*** Supplied records
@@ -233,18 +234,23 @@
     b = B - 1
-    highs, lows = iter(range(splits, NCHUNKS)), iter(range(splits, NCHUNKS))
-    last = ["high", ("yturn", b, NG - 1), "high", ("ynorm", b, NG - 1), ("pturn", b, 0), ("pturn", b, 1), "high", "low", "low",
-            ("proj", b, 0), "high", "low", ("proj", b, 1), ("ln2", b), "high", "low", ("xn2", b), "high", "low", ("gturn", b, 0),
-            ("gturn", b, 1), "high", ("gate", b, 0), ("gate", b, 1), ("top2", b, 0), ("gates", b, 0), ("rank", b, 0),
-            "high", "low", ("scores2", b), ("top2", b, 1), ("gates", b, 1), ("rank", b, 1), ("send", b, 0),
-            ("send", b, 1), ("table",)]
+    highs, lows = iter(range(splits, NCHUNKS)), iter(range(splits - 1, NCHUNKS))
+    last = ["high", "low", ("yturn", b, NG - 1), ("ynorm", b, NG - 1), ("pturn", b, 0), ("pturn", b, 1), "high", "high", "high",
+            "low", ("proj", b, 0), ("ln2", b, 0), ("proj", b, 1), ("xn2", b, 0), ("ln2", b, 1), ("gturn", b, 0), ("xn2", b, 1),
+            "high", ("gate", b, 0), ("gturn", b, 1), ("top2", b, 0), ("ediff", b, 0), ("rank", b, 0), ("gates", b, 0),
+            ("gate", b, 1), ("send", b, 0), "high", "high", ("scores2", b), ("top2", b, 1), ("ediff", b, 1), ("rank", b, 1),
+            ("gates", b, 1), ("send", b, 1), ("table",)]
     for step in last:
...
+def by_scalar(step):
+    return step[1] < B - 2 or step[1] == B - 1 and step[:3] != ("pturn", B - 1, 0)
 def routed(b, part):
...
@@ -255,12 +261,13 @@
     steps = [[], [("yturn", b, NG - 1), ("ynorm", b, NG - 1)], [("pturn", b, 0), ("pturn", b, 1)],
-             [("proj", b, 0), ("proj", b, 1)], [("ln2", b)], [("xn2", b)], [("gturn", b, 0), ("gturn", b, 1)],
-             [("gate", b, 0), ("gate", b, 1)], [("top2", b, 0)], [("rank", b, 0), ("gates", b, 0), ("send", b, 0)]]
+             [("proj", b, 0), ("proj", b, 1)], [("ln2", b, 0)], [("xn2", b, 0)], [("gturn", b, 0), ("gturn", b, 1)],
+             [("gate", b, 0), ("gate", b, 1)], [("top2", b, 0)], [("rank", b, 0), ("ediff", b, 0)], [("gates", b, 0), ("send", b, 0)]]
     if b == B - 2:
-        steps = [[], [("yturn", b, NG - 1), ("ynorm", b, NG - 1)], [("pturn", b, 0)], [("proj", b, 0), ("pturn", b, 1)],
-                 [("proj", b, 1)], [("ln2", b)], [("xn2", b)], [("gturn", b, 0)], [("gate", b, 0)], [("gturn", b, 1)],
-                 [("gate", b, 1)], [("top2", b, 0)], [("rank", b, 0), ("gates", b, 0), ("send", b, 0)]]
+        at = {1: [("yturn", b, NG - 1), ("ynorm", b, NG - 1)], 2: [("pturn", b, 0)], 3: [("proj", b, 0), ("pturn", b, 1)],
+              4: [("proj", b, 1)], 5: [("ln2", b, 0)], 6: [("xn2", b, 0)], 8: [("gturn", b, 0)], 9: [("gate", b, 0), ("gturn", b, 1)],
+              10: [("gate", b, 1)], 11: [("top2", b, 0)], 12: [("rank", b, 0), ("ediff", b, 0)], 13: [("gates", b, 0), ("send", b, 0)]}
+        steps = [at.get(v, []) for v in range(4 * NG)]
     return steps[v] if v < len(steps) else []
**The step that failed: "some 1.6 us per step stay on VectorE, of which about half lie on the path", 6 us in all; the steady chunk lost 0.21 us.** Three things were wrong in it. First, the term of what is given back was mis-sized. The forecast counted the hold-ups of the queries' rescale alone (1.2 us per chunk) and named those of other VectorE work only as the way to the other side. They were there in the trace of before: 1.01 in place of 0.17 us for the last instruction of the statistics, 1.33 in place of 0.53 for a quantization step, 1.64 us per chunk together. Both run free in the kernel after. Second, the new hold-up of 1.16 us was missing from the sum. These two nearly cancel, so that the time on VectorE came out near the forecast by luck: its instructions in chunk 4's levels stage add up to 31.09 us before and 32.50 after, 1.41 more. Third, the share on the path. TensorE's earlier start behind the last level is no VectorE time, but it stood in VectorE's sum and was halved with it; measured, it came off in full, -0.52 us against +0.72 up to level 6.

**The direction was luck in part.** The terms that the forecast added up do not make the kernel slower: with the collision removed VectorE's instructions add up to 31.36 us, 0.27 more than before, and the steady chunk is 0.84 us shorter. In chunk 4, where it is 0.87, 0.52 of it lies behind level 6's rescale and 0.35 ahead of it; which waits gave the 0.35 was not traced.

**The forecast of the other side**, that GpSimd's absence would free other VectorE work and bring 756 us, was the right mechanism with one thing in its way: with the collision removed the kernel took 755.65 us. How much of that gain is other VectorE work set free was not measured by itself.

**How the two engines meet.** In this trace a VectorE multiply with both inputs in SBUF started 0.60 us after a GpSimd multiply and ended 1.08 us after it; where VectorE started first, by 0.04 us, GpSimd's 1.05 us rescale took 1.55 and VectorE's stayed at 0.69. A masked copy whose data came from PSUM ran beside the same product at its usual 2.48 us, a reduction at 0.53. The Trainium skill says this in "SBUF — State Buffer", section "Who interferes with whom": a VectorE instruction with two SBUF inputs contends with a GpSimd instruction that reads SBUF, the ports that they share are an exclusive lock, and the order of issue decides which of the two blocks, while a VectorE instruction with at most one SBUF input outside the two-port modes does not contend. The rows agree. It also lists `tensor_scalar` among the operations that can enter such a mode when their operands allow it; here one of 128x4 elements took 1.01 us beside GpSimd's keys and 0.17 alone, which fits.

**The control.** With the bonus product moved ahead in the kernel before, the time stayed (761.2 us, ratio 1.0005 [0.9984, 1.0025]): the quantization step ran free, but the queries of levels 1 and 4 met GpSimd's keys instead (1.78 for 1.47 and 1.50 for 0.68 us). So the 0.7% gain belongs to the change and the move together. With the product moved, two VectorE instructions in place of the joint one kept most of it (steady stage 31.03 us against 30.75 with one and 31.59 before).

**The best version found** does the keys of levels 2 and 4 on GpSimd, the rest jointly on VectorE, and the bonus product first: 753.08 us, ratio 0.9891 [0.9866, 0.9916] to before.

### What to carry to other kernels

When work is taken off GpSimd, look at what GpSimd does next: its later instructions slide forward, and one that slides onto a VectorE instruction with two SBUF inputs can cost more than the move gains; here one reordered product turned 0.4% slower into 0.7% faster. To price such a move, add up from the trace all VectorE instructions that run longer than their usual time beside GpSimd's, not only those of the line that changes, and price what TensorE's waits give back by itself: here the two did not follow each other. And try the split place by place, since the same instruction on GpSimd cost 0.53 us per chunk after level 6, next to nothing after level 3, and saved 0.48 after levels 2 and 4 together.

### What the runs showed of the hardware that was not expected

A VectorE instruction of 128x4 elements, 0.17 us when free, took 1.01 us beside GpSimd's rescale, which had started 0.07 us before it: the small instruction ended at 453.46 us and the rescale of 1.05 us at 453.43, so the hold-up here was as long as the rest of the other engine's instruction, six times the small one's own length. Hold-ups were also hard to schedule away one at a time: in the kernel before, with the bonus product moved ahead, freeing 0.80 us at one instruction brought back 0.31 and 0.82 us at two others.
******
#### Problem to work on:
Your answer must be every line from the entries that contains the string "ediff", copied as it stands.

#### Your solution:
+            "high", ("gate", b, 0), ("gturn", b, 1), ("top2", b, 0), ("ediff", b, 0), ("rank", b, 0), ("gates", b, 0),
+            ("gate", b, 1), ("send", b, 0), "high", "high", ("scores2", b), ("top2", b, 1), ("ediff", b, 1), ("rank", b, 1),
+             [("gate", b, 0), ("gate", b, 1)], [("top2", b, 0)], [("rank", b, 0), ("ediff", b, 0)], [("gates", b, 0), ("send", b, 0)]]
+              10: [("gate", b, 1)], 11: [("top2", b, 0)], 12: [("rank", b, 0), ("ediff", b, 0)], 13: [("gates", b, 0), ("send", b, 0)]}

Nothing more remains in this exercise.